10.8 Counterparts. This Agreement may be executed by one or more of the parties to this Agreement on any number of separate counterparts, and all of said counterparts taken together shall be deemed to constitute one and the same instrument. Delivery of an executed signature page of this Agreement by facsimile or other electronic transmission (e.g. by .PDF or .TIF file) shall be effective as delivery of a manually executed counterpart hereof. A set of the copies of this Agreement signed by all the parties shall be lodged with the Borrower and the Administrative Agent.
10.9 Severability. Any provision of this Agreement that is prohibited or unenforceable in any jurisdiction shall, as to such jurisdiction, be ineffective to the extent of such prohibition or unenforceability without invalidating the remaining provisions hereof, and any such prohibition or unenforceability in any jurisdiction shall not invalidate or render unenforceable such provision in any other jurisdiction.

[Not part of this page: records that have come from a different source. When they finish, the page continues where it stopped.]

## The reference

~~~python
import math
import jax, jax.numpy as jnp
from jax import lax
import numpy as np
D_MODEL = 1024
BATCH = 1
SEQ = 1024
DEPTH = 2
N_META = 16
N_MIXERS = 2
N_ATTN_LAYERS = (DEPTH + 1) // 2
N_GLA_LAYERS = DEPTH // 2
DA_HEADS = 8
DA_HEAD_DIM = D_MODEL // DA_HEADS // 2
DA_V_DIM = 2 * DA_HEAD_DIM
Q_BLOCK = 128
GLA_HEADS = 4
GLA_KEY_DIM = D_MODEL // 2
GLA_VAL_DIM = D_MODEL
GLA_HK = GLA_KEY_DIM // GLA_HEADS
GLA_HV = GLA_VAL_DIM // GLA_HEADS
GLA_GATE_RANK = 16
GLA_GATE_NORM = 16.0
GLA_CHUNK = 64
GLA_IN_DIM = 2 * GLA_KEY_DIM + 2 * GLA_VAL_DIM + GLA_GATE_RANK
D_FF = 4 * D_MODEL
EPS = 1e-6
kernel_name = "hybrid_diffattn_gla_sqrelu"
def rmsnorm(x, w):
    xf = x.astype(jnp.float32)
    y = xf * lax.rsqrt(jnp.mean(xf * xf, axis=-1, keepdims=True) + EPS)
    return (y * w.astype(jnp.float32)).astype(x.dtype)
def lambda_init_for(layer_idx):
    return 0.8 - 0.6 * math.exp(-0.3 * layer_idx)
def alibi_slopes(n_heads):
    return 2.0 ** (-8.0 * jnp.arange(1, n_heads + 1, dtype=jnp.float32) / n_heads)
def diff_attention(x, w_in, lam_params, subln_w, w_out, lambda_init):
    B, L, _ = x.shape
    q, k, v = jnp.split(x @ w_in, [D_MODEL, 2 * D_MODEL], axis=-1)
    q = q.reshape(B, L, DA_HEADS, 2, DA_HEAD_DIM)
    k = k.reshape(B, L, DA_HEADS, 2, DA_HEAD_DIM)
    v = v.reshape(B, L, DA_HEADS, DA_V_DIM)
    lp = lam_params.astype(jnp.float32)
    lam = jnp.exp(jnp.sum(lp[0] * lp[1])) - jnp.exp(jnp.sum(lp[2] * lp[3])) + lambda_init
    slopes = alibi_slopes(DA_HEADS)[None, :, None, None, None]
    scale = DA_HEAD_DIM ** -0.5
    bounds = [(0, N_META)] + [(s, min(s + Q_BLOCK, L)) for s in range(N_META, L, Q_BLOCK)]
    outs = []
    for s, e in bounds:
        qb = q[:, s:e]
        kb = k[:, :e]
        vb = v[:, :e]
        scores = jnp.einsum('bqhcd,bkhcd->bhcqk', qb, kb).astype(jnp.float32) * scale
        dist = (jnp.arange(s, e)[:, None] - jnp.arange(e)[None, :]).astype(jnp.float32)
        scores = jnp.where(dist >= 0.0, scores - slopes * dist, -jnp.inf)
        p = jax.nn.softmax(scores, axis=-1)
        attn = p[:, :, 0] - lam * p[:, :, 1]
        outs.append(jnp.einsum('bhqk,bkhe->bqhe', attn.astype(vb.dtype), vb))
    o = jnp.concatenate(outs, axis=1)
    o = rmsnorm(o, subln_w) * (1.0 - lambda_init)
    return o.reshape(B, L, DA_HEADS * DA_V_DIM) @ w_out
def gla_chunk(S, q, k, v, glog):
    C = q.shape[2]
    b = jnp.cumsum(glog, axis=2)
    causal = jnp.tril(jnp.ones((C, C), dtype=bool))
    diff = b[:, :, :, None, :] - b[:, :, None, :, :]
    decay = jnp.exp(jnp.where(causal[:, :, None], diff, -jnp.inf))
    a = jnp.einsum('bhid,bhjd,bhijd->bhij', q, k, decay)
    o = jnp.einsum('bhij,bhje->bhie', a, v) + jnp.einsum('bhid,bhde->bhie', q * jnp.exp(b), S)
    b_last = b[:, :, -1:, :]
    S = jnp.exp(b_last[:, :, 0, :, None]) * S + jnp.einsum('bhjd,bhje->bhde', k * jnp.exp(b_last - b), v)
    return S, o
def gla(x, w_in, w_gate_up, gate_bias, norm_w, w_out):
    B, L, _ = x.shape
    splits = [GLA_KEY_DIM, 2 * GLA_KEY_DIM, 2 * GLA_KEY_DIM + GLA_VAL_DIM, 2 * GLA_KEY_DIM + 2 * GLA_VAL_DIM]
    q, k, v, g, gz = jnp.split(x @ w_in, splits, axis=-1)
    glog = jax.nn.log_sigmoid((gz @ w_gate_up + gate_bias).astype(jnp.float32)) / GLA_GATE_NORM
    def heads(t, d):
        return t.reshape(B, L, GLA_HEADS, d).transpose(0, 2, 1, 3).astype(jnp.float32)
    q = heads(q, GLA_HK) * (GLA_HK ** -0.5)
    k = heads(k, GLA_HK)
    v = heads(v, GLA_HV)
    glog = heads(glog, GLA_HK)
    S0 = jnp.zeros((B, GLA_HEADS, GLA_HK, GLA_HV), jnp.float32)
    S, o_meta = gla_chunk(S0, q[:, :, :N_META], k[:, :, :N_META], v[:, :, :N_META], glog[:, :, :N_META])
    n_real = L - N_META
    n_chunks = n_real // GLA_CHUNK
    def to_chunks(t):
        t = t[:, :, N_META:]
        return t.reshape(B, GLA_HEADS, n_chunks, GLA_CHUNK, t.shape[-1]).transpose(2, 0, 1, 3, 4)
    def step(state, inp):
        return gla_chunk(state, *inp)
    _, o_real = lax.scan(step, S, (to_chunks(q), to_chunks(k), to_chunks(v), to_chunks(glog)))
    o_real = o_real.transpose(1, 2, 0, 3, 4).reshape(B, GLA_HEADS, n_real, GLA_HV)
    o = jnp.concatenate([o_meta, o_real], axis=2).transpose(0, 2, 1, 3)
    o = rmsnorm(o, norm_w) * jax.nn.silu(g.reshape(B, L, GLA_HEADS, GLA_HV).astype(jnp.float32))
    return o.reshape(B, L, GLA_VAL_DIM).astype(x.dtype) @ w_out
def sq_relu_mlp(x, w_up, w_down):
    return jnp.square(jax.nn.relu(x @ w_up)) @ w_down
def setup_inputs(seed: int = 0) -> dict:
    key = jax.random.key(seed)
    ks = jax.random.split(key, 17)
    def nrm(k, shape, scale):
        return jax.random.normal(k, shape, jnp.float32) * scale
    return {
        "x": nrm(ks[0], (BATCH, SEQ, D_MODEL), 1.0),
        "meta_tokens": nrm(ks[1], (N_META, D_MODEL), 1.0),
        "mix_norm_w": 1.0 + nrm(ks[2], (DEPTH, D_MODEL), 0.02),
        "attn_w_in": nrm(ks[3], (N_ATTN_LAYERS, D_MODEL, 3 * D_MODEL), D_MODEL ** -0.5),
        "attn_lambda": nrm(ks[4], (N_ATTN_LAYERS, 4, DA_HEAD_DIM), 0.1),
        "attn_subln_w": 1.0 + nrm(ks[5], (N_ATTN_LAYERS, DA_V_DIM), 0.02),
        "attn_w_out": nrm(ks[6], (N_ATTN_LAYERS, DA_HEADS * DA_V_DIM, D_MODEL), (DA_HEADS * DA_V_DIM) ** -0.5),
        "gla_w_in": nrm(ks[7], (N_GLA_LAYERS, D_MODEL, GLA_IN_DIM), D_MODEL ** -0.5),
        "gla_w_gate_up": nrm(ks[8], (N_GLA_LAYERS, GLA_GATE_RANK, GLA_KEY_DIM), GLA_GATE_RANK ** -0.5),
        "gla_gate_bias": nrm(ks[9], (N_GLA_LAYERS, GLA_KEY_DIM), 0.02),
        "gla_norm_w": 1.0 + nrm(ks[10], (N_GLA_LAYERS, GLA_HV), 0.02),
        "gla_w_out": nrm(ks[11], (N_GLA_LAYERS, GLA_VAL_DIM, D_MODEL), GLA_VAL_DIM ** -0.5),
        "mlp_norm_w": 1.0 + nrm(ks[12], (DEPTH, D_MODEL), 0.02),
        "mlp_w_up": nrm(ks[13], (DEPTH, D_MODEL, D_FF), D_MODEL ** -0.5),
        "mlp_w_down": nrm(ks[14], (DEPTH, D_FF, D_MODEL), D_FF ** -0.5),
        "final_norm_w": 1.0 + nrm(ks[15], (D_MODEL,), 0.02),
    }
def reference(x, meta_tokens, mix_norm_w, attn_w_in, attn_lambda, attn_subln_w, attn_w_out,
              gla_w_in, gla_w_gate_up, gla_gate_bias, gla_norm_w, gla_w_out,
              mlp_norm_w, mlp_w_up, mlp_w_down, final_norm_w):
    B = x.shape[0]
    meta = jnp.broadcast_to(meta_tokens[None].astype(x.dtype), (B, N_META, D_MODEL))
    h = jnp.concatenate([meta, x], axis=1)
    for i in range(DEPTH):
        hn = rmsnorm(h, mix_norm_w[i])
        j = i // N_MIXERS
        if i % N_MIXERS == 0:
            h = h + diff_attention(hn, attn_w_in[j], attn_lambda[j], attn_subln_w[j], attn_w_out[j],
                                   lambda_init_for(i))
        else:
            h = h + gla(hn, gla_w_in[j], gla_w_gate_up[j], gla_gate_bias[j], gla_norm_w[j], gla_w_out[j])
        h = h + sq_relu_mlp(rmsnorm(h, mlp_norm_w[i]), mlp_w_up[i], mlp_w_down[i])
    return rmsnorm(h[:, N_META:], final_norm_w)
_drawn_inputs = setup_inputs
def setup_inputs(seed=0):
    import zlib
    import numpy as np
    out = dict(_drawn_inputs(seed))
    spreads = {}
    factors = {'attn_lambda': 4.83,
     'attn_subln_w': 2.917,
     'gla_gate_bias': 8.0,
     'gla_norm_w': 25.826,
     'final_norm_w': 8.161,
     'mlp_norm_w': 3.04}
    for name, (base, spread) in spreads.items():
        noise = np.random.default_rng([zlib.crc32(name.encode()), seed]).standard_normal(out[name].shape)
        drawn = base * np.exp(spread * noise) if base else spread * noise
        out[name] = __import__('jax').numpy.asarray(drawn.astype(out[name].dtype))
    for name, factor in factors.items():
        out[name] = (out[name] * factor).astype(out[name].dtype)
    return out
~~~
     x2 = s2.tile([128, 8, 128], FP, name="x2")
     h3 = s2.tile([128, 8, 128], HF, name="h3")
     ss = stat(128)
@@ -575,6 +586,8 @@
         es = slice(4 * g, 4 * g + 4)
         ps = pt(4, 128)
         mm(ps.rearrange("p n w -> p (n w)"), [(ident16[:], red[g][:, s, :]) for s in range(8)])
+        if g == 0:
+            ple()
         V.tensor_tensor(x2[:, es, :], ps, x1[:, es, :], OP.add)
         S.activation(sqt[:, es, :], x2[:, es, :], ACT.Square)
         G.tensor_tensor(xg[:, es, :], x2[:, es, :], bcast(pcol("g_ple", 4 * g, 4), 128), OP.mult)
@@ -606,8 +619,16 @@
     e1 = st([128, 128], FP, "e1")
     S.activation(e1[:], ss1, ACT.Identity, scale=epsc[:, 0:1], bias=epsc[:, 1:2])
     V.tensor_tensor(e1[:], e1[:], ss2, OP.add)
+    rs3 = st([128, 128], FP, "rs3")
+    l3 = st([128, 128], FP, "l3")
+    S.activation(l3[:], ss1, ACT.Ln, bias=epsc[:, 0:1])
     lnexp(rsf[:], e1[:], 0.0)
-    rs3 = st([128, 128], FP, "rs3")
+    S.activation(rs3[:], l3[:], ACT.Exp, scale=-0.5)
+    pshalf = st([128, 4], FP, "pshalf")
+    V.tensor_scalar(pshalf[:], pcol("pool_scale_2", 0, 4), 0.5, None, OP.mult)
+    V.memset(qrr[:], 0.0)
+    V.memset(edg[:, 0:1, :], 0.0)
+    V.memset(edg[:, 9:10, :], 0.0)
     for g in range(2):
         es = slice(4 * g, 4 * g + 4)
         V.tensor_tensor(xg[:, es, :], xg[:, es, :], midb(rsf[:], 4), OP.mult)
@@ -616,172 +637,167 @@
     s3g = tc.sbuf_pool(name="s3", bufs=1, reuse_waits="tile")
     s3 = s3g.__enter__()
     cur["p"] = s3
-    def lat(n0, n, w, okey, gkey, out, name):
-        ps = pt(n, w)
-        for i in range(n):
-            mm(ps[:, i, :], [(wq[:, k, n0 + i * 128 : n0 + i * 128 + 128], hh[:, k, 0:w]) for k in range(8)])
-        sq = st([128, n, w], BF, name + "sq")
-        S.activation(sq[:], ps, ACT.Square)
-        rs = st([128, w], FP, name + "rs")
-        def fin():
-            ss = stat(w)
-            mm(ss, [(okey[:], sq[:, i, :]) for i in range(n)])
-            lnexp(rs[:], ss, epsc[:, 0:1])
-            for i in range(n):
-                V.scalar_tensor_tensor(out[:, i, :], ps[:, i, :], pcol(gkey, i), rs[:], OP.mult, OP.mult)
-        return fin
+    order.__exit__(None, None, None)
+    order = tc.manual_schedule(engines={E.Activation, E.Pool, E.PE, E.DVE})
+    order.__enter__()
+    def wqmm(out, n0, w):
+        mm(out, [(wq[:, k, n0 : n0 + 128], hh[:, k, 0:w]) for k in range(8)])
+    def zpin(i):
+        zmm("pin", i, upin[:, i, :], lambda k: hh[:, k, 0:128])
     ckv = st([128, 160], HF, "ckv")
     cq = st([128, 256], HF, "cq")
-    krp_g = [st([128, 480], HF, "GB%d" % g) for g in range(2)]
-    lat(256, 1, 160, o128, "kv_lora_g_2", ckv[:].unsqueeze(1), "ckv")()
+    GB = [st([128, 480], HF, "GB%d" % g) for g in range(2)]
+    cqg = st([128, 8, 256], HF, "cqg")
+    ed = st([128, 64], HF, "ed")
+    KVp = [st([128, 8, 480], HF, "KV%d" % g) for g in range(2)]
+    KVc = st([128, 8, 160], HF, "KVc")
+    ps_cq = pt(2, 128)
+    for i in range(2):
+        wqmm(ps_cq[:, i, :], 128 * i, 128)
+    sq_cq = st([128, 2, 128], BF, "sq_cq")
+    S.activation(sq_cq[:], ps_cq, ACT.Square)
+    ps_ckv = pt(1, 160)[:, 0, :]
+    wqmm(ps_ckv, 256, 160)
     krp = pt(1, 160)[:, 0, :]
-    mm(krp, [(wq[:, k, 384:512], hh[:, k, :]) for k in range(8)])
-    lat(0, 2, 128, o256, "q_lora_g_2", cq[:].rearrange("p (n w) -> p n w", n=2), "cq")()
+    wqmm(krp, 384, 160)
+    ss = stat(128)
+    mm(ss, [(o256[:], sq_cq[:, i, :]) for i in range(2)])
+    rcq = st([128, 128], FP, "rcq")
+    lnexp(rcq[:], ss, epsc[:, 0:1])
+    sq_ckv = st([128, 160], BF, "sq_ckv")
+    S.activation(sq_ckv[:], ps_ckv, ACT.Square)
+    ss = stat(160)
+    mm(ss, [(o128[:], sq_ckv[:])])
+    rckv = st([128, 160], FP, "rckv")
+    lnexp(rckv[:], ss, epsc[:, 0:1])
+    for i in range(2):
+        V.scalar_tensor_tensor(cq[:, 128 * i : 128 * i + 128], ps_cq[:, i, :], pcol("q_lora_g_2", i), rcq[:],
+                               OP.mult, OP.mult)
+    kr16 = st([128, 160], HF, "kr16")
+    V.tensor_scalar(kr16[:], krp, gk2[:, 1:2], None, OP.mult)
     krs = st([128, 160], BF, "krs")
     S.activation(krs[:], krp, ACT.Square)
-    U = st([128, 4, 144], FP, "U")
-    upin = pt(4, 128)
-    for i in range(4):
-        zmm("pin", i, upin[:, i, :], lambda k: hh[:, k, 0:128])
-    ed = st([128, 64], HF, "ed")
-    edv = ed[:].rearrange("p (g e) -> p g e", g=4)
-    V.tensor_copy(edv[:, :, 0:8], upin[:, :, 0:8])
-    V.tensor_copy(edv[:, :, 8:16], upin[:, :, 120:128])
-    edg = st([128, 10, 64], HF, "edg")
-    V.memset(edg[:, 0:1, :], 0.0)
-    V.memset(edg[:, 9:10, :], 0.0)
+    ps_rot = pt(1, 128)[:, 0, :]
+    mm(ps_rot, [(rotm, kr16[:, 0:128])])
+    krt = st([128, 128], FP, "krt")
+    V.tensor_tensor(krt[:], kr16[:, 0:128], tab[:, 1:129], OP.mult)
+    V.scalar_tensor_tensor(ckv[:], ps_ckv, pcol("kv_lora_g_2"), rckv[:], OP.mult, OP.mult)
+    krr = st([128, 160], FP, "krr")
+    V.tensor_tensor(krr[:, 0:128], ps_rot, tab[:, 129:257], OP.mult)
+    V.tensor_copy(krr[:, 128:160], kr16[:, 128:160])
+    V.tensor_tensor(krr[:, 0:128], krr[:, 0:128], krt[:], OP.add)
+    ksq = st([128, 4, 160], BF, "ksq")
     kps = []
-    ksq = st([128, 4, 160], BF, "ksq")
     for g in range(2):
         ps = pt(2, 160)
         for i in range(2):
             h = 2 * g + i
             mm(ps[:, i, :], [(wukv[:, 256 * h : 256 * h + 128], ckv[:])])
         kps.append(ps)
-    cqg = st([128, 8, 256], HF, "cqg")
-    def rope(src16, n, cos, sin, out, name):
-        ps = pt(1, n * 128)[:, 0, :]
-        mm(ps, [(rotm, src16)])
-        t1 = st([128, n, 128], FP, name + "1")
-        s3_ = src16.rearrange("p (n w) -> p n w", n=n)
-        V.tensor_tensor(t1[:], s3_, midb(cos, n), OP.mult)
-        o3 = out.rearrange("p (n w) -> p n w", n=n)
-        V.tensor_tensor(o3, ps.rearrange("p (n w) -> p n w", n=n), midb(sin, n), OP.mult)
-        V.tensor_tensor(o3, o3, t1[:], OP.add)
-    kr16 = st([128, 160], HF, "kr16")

10.10 Integration. This Agreement and the other Loan Documents represent the entire agreement of the Borrower, the Agents and the Lenders with respect to the subject matter hereof and thereof, and there are no promises, undertakings, representations or warranties by any Agent or any Lender relative to subject matter hereof not expressly set forth herein or in the other Loan Documents.
10.11 GOVERNING LAW. THIS AGREEMENT AND THE RIGHTS AND OBLIGATIONS OF THE PARTIES UNDER THIS AGREEMENT SHALL BE GOVERNED BY, AND CONSTRUED AND INTERPRETED IN ACCORDANCE WITH, THE LAW OF THE STATE OF NEW YORK.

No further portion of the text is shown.